La administración del zoológico reconoció la falta de alimento y se la atribuyen al escaso presupuesto, la inflación y la escasez

El Parque Zoológico Metropolitano del Zulia padece su peor crisis desde su fundación hace 45 años.

Conforme a un reportaje especial realizado por el medio local Panorama, en medio de la inseguridad y la coyuntura económica del país petrolero, la mal nutrición abunda en toda la colección de animales que aún preserva el zoológico.

Los animales comen una vez a la semana y los más afectados son las especies carnívoras y carroñeras como los tigres, leones, leopardos, pumas, cunaguaros y el cóndor andino.

Un cuidador del parque explicó al medio local que estos felinos deben comer al día entre el 8 al 10 por ciento de su peso, algo que no sucede.

La administración del zoológico reconoció la falla y se la atribuyen a la falta de presupuesto, la inflación y la escasez de alimentos.

Arón Montiel, gerente general del parque, reconoció que el santuario animal está en crisis y que hay una necesidad importante de alimentos para sostener la operatividad del lugar.

Explicó que se necesita una tonelada de carne; cuatro mil kilos de verduras y 120 kilos de concentrado animal a la semana para alimentar correctamente a las 300 especies y casi mil unidades que hay en el lugar.

Los carnívoros tienen la mala costumbre de comer carne, y no le podemos dar otro alimento que no sea carne; por eso se nos hace difícil”, señaló Montiel.

Pero las soluciones salen de donde se puede y así lo explicó un cuidador que dio su testimonio anónimo.

El sábado se sacrificó una cabra para darle de comer a los felinos; se picó en cuatro y se repartió entre los peores nutridos. También hemos tenido que matar a chigüires, cinco báquiros y búfalos para alimentar a otros animales que sería muy triste que murieran de hambre, como la pareja de cóndor andino que está en peligro de extinción y resulta una joya dentro de la colección del parque”, alegó el empelado.
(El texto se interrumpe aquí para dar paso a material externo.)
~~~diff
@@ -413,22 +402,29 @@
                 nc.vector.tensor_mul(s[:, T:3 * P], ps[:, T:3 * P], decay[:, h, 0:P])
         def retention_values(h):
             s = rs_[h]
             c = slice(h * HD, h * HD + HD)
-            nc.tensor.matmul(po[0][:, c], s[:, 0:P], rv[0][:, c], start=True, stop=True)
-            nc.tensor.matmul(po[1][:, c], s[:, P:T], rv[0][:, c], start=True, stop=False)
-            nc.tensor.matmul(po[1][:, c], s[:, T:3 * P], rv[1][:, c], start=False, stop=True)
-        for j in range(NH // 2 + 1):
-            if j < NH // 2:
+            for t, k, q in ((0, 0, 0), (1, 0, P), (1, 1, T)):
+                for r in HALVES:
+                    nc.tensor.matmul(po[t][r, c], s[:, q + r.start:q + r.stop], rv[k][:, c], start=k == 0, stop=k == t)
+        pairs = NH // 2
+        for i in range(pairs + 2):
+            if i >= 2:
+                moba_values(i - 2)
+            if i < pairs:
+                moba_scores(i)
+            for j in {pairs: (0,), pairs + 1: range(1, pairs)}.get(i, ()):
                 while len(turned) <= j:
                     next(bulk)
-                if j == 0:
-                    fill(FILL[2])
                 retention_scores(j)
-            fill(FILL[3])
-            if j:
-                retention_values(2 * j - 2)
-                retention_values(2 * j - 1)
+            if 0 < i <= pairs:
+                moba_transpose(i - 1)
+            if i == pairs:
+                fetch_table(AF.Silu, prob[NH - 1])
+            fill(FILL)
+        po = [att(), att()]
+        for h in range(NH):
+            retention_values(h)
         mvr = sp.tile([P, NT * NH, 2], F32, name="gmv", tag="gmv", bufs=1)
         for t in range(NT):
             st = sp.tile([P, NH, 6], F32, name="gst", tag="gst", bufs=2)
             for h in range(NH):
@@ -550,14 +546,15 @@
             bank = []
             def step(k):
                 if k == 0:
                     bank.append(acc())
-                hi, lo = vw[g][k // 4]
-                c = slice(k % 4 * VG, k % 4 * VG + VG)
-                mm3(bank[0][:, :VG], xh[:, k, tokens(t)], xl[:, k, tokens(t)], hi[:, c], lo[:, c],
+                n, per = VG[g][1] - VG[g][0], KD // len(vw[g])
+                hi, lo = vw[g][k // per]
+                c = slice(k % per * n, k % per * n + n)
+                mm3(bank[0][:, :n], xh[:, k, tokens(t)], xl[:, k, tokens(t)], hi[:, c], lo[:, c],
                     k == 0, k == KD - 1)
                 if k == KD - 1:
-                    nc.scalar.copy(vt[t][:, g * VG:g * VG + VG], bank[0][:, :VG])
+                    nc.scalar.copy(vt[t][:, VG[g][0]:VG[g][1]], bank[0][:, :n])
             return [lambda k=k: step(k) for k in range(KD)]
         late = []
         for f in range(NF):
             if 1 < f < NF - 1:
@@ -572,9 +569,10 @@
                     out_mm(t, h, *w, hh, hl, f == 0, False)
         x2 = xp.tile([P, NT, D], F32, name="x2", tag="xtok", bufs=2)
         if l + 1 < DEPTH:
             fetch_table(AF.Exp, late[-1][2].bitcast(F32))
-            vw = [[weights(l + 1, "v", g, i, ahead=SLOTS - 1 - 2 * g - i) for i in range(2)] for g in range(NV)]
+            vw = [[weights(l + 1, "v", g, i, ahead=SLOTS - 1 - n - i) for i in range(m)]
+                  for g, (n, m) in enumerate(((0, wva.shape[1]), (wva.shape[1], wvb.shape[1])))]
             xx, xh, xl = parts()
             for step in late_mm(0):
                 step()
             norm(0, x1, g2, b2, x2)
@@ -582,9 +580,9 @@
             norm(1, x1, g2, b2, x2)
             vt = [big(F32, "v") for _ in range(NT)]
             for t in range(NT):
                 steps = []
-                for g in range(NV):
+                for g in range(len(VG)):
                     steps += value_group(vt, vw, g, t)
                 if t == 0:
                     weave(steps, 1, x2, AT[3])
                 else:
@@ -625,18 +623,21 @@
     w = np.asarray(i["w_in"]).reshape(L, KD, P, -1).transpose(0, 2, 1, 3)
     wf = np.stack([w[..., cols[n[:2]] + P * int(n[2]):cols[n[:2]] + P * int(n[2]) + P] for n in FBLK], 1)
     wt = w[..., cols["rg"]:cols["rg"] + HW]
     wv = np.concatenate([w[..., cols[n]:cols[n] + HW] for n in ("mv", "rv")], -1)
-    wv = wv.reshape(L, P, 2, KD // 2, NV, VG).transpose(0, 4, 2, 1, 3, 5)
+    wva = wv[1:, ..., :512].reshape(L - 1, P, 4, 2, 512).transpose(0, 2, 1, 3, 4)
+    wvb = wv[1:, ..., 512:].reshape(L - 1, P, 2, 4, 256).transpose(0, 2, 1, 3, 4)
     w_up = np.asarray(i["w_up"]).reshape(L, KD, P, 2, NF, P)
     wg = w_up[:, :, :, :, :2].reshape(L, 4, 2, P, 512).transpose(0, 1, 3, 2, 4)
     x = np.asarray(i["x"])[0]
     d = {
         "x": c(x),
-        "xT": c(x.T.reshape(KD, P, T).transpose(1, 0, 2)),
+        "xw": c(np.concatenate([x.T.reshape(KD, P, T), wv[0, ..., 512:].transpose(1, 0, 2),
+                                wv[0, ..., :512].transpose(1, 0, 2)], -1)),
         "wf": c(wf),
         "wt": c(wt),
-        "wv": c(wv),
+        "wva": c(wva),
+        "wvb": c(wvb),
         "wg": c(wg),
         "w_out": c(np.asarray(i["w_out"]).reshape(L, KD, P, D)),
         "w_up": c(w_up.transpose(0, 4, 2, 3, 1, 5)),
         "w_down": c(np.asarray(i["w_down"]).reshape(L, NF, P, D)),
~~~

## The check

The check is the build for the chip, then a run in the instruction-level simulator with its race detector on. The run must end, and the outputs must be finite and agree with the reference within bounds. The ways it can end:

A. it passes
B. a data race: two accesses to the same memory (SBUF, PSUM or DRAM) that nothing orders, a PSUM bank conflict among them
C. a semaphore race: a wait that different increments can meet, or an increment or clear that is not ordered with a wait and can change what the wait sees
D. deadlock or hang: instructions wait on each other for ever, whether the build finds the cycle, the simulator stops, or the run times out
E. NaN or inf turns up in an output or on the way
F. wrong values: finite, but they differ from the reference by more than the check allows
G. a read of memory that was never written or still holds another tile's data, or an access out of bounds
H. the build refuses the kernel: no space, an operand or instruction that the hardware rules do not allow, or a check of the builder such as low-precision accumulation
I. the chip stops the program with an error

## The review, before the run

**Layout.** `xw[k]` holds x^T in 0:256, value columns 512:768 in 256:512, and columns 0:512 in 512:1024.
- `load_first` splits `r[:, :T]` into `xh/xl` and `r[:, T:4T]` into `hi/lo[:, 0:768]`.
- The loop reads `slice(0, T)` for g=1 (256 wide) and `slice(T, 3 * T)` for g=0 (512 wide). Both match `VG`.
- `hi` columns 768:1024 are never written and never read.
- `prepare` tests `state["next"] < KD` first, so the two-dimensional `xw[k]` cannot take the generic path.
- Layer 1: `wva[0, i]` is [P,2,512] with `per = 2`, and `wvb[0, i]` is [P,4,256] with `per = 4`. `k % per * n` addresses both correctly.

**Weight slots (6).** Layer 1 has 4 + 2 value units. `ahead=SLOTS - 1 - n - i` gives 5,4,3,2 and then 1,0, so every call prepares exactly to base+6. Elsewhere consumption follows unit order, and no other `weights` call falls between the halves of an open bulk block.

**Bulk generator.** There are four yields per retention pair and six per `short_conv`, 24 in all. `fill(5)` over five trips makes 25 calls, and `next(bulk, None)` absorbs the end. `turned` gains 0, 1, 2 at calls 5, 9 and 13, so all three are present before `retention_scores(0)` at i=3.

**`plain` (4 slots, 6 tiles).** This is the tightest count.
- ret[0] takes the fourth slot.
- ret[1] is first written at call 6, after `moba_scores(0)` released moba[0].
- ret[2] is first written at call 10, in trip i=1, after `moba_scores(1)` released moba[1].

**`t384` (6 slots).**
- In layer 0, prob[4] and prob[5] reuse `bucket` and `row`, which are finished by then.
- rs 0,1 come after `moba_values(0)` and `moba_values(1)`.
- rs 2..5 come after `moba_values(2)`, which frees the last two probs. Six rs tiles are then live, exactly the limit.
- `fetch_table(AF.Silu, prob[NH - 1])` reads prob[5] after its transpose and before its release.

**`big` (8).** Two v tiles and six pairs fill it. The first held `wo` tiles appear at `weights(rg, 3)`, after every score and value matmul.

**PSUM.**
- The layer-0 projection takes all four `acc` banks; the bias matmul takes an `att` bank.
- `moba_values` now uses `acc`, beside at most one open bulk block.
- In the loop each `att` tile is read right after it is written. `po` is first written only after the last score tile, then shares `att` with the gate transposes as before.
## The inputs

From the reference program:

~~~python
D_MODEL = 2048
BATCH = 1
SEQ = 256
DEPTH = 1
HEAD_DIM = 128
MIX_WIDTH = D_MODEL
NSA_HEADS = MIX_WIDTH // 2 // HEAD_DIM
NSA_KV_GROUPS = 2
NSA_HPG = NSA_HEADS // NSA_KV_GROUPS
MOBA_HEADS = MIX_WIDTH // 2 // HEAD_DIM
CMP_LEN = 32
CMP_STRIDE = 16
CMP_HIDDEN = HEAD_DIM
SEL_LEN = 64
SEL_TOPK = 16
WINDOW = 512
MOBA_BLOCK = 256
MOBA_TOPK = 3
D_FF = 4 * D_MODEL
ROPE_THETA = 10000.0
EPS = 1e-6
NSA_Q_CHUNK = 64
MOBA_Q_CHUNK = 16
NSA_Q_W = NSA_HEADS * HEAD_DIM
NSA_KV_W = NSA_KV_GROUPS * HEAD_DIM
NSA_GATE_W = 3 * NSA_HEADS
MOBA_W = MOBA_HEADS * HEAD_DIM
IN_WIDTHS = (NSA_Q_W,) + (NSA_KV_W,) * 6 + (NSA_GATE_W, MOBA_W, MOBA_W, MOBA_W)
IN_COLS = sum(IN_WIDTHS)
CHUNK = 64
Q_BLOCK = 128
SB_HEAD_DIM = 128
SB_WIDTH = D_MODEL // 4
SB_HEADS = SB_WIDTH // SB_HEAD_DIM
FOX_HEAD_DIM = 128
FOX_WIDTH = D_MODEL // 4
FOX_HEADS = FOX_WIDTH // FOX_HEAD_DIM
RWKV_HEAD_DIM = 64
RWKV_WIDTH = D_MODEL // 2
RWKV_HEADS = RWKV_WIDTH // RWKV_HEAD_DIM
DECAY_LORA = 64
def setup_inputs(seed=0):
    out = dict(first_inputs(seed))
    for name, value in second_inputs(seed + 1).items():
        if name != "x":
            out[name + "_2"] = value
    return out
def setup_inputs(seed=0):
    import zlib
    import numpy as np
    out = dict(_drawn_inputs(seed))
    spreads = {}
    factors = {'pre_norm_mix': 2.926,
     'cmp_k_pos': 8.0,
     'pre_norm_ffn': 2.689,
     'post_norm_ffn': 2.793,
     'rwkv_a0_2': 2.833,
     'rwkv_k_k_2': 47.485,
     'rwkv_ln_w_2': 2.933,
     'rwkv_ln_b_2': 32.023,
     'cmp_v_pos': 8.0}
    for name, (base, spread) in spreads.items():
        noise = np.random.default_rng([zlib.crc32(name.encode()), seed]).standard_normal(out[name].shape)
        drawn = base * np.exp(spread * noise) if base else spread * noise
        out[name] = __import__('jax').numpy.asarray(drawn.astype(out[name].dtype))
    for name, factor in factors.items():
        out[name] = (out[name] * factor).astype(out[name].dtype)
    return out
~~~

El año pasado las autoridades investigaron el robo de animales, que sospechan fueron hurtados para ser consumidos como alimento.

Los trabajadores del parque, que solamente son 50, añadieron que la alimentación para las especies herbívoras se cumple adecuadamente.

Este grave problema de alimentación empeora cuando se suman otras carencias como la infraestructura y la seguridad del parque.

En el lugar hay varias bombas de agua dañadas, por lo que deben recurrir a camiones cisterna, los cuales tampoco llegan con regularidad, ni se contratan los suficientes.

Según lo publicado por el medio venezolano, uno de los escasos visitantes que caminaban en el zoológico sacó su botella de agua, acercó la boquilla a la cerca y le dio de beber al jaguar.

El pobre animal no tiene que tomar dentro de la jaula. Se tomó toda el agua que tenía”, dijo una mujer, quien alegó no tener miedo a que el animal le hiciera algo, pese a que sobrepasó la cerca de seguridad.

Respecto a la inseguridad, nada cambió desde agosto del año pasado cuando una decena de animales fueron robados y las autoridades regionales anunciaron planes concretos para frenarla.

Asimismo, los techos de acero de los exhibidores fueron desvalijados, por lo que los animales sufren por tener una sombra.